Enumeration of partitions via socle reduction
Michele Graffeo, Sergej Monavari, Riccardo Moschetti, Andrea T. Ricolfi
TL;DR
This work develops a refined framework for enumerating higher dimensional partitions by introducing socle reduction, which partitions the counting problem into simpler blocks classified by embedding dimension and socle degree. It proves that refined generating functions, notably $\,\mathsf Y_e(t)$ and $\mathsf C_x(t)$, are rational and connects them via inversion formulas to reconstruct the full counts $p_d^n$, enabling exact computations up to size $d\le 30$. The authors define and count M-partitions, hydral partitions, and headstrong M-partitions, deriving exact generating functions in several families and providing an algorithmic pipeline (implemented in Sage, Mathematica, and Macaulay2) to compute the numbers efficiently.
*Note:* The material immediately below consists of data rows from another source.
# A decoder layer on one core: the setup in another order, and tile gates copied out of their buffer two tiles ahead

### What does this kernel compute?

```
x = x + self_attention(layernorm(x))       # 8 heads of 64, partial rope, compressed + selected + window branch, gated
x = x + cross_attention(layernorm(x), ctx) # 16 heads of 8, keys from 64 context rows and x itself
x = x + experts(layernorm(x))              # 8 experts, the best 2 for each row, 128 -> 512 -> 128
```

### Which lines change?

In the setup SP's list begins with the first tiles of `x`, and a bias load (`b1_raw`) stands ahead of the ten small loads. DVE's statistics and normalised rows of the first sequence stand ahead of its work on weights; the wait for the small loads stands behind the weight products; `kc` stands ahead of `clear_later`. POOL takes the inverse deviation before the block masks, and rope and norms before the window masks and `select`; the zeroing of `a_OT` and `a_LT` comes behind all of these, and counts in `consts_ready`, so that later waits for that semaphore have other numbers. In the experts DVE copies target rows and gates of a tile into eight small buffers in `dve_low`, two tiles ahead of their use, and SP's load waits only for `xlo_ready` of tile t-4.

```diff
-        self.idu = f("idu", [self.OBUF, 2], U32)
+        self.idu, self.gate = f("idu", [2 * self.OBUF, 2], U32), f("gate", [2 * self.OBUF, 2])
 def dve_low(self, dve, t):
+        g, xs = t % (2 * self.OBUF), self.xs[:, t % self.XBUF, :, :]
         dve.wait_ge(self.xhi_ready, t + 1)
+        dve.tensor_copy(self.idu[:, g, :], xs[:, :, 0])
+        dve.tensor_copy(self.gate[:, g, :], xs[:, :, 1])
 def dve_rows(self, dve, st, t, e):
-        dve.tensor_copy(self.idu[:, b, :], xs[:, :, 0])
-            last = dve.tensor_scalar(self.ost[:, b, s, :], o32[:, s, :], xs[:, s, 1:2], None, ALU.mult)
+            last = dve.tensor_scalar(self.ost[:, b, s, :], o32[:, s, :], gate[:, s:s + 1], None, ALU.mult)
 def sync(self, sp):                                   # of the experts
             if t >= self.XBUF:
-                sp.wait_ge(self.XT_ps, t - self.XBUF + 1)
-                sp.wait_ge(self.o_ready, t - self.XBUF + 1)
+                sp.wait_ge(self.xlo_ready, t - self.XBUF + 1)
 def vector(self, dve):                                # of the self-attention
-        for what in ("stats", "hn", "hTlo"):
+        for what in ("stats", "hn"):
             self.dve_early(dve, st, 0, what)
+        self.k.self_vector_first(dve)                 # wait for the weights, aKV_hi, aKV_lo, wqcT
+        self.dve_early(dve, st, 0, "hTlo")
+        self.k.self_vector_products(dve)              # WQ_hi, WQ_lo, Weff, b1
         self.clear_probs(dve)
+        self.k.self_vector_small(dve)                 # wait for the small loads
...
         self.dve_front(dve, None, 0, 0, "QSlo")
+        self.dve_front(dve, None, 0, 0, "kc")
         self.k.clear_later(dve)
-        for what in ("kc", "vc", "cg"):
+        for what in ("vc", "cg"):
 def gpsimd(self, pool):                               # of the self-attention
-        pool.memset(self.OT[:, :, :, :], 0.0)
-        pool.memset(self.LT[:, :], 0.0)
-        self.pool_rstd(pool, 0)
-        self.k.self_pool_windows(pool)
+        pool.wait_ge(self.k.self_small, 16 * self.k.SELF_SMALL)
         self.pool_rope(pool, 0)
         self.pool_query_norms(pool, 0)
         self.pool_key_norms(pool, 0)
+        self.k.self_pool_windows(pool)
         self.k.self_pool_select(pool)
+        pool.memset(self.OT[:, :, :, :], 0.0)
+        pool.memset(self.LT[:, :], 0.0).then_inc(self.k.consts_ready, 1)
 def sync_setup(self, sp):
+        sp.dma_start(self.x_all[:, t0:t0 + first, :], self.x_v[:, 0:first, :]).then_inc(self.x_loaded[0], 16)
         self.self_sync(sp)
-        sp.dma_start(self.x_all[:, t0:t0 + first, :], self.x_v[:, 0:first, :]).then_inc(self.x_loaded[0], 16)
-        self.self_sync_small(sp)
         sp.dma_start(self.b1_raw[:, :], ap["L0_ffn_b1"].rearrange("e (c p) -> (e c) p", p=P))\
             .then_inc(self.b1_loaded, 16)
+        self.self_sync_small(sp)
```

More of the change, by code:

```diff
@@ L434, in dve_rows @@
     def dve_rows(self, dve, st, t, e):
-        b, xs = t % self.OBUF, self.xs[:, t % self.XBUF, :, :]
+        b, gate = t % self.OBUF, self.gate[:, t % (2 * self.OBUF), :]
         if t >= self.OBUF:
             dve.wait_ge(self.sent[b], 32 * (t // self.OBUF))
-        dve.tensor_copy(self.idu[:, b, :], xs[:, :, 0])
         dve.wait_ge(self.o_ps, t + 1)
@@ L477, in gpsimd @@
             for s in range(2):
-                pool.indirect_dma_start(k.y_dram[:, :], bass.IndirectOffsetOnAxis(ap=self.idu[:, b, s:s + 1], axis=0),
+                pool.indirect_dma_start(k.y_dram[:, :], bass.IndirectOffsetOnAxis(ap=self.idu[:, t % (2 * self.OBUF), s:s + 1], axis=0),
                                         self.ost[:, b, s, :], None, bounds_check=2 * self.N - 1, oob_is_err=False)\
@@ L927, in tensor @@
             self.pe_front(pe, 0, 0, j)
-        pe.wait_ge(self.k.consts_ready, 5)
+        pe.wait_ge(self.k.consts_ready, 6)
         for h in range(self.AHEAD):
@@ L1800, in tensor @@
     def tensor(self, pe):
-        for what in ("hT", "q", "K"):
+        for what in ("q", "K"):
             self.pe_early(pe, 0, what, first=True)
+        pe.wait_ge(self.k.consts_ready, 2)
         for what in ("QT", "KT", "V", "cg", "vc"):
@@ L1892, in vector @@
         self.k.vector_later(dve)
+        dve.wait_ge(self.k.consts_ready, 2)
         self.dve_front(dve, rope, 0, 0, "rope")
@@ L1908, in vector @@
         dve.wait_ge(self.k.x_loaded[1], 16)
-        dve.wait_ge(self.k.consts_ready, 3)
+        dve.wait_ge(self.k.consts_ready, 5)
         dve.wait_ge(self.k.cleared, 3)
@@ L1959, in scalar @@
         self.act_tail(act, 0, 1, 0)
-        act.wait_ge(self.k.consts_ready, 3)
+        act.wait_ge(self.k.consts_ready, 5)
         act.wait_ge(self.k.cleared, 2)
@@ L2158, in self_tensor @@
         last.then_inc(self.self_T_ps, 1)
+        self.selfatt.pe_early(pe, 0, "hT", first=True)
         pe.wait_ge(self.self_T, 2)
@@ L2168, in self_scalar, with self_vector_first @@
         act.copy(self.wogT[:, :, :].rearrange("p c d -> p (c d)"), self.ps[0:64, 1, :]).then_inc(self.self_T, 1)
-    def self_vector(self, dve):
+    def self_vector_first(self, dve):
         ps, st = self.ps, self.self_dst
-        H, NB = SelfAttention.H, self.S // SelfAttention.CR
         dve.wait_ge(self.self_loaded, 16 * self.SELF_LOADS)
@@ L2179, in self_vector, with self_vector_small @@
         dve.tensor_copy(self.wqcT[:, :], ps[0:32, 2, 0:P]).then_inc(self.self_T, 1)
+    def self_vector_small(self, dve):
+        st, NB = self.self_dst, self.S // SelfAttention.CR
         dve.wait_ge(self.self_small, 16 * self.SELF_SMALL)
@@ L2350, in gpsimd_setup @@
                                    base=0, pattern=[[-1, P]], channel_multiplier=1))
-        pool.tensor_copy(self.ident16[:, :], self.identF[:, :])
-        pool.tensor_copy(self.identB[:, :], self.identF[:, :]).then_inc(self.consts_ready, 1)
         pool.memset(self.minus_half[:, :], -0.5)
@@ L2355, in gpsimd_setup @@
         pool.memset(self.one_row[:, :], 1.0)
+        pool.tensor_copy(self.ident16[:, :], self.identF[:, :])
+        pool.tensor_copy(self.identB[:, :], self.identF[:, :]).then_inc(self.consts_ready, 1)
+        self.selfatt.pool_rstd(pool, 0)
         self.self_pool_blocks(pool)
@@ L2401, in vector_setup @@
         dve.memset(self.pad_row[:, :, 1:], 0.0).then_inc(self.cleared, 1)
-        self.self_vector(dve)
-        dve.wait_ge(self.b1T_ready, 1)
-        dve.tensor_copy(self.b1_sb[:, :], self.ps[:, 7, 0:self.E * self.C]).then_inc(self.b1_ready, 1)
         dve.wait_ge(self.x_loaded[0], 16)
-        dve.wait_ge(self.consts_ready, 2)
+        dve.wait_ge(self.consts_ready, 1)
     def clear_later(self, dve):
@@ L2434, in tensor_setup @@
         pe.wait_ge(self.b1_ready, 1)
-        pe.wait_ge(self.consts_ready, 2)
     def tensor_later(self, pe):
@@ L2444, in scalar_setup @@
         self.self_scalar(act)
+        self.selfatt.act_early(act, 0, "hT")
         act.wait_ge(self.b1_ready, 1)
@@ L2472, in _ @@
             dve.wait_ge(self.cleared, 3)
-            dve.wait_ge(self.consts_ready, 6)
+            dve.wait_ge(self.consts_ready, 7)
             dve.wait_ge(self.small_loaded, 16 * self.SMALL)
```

They also uncover deep connections to geometry, particularly Quot schemes, and pose conjectures regarding MacMahon’s discrepancy and sparsity patterns, with implications for the structure of partition counts in higher dimensions.
Abstract
We study the enumeration problem of higher dimensional partitions, a natural generalisation of classical integer partitions. We show that their counting problem is equivalent to the enumeration of simpler classes of higher dimensional partitions, satisfying suitable constraints on their embedding dimension and socle type. We provide exact formulas for the generating functions of several infinite families of such partitions, and design a procedure enumerating them in the general case. As a proof of concept, we determine the number of partitions of size up to 30 in any dimension.